Search code examples
pythonazureazure-durable-functions

Azure Durable Functions. How to make activities share a common data object that is very large?


I need roughly 30 parallel worker activities to scan through a very large data dictionary in python. This dictionary is hundreds of megabytes in size. But I do not want to make 30 different copies of the giant dictionary.

I have noticed that communicating parameters (or arguments) to a main() in the activity can only take a single argument, which is canonically of type string. The normal way of proceeding here is to convert the data object into a json string, then pass a json string to the other Activity. The activity then de-serializes the json string back into a data object in the type of python (or C# or Javascript etc).

The Azure literature is crystal clear. It is not possible to pass multiple arguments to an activity. You must bundle all arguments into a single JSON and have the activity un-bundle them upon arrival.

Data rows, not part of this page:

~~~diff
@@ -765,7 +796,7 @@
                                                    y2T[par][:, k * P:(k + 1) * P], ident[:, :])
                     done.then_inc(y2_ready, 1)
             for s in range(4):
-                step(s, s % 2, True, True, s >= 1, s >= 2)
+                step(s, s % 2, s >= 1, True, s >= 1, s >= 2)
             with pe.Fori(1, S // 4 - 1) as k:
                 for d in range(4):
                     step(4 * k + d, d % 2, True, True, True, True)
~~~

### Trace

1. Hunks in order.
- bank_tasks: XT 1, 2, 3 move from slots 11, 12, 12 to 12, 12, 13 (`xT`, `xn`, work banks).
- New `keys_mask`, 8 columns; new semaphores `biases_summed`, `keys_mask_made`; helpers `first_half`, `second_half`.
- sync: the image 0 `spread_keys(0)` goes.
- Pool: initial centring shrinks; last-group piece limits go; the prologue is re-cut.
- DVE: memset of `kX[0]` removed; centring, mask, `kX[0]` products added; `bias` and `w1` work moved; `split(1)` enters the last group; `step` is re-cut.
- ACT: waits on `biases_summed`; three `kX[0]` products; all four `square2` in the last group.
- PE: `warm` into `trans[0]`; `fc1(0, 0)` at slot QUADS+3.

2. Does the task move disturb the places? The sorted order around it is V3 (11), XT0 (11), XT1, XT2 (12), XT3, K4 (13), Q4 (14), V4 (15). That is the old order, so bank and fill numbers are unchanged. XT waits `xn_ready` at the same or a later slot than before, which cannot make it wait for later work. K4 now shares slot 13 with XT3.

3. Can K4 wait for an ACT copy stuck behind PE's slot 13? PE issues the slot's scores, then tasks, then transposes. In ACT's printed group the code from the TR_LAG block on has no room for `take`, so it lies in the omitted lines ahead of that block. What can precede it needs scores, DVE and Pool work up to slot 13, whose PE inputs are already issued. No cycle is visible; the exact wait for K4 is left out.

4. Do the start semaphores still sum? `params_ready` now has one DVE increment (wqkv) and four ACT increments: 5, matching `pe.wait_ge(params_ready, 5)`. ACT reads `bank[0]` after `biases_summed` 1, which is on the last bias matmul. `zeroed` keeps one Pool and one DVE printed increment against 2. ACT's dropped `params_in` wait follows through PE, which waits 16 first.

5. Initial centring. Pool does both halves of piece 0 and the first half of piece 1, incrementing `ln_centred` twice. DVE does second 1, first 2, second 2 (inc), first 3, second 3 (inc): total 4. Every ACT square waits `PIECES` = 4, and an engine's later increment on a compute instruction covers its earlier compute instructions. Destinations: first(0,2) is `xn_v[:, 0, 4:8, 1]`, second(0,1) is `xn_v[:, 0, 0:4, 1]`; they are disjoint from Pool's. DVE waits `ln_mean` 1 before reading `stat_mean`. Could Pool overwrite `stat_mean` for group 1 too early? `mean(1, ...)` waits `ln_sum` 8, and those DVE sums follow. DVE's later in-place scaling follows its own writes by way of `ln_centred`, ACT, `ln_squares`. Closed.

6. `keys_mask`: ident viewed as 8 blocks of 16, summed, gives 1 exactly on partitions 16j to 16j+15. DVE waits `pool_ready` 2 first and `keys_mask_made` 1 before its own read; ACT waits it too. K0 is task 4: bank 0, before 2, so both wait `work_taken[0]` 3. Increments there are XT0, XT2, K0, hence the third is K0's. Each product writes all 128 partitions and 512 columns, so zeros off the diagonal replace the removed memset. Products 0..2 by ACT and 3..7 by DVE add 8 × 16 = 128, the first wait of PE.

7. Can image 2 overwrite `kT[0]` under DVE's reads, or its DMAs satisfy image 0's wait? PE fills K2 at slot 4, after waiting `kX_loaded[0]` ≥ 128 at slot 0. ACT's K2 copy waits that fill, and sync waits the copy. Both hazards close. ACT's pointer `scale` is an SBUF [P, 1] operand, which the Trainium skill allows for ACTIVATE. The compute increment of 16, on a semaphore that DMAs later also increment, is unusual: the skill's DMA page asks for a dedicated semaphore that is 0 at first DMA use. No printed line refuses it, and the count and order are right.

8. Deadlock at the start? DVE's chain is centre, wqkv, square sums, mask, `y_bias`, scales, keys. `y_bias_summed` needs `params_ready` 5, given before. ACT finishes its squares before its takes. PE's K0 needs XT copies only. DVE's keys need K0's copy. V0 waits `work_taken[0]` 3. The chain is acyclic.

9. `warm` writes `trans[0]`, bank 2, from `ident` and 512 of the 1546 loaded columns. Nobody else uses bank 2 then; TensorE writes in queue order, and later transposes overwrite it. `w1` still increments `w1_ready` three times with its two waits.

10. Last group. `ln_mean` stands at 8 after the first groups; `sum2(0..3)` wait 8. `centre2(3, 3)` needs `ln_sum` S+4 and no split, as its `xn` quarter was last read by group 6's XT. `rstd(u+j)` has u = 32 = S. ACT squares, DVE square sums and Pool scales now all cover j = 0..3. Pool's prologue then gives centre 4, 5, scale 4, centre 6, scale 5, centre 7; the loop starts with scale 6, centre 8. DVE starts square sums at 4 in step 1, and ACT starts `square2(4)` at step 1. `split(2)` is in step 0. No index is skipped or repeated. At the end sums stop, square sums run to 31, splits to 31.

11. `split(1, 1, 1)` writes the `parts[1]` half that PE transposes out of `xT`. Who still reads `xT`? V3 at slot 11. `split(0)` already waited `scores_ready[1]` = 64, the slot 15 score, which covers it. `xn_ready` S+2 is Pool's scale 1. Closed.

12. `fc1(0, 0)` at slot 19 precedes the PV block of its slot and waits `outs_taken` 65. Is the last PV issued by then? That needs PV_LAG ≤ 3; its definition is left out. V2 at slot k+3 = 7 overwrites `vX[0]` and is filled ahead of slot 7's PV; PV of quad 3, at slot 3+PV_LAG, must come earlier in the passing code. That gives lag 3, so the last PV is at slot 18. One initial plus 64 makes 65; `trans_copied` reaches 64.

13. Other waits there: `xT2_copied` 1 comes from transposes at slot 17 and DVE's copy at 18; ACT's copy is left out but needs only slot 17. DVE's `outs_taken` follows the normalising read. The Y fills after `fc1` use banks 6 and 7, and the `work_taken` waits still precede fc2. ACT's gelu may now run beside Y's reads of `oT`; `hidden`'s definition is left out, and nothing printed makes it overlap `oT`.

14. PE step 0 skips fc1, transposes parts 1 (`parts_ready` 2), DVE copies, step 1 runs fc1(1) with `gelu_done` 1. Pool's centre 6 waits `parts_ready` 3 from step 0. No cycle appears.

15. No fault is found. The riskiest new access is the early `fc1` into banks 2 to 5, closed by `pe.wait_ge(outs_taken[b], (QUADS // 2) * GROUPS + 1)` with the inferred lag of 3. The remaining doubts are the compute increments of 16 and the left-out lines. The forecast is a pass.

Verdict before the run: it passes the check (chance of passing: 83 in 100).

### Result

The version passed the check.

The problem is that I want to call something like this :

async def main( target : str ,  bigDictionary : str ) -> str : 

The bigDictionary should only have one copy in memory and be "distributed" to all 30 activities. Only the target changes between activities. But due to the above limitations, this is not possible with Azure Durable Functions. Thus I am forced to create 30 exact replicas of the entire bigDictionary. This easily overruns all memory quotas I am using.

What is the solution here? How can you cause several activities all share the same resource without copying it?


Solution

  • Is possible to store dictionary by key-value in Azure Blob Storage or Azure Table Storage. Then processing activity can then read the dictionary from this shared storage. Store and processing can run concurrently.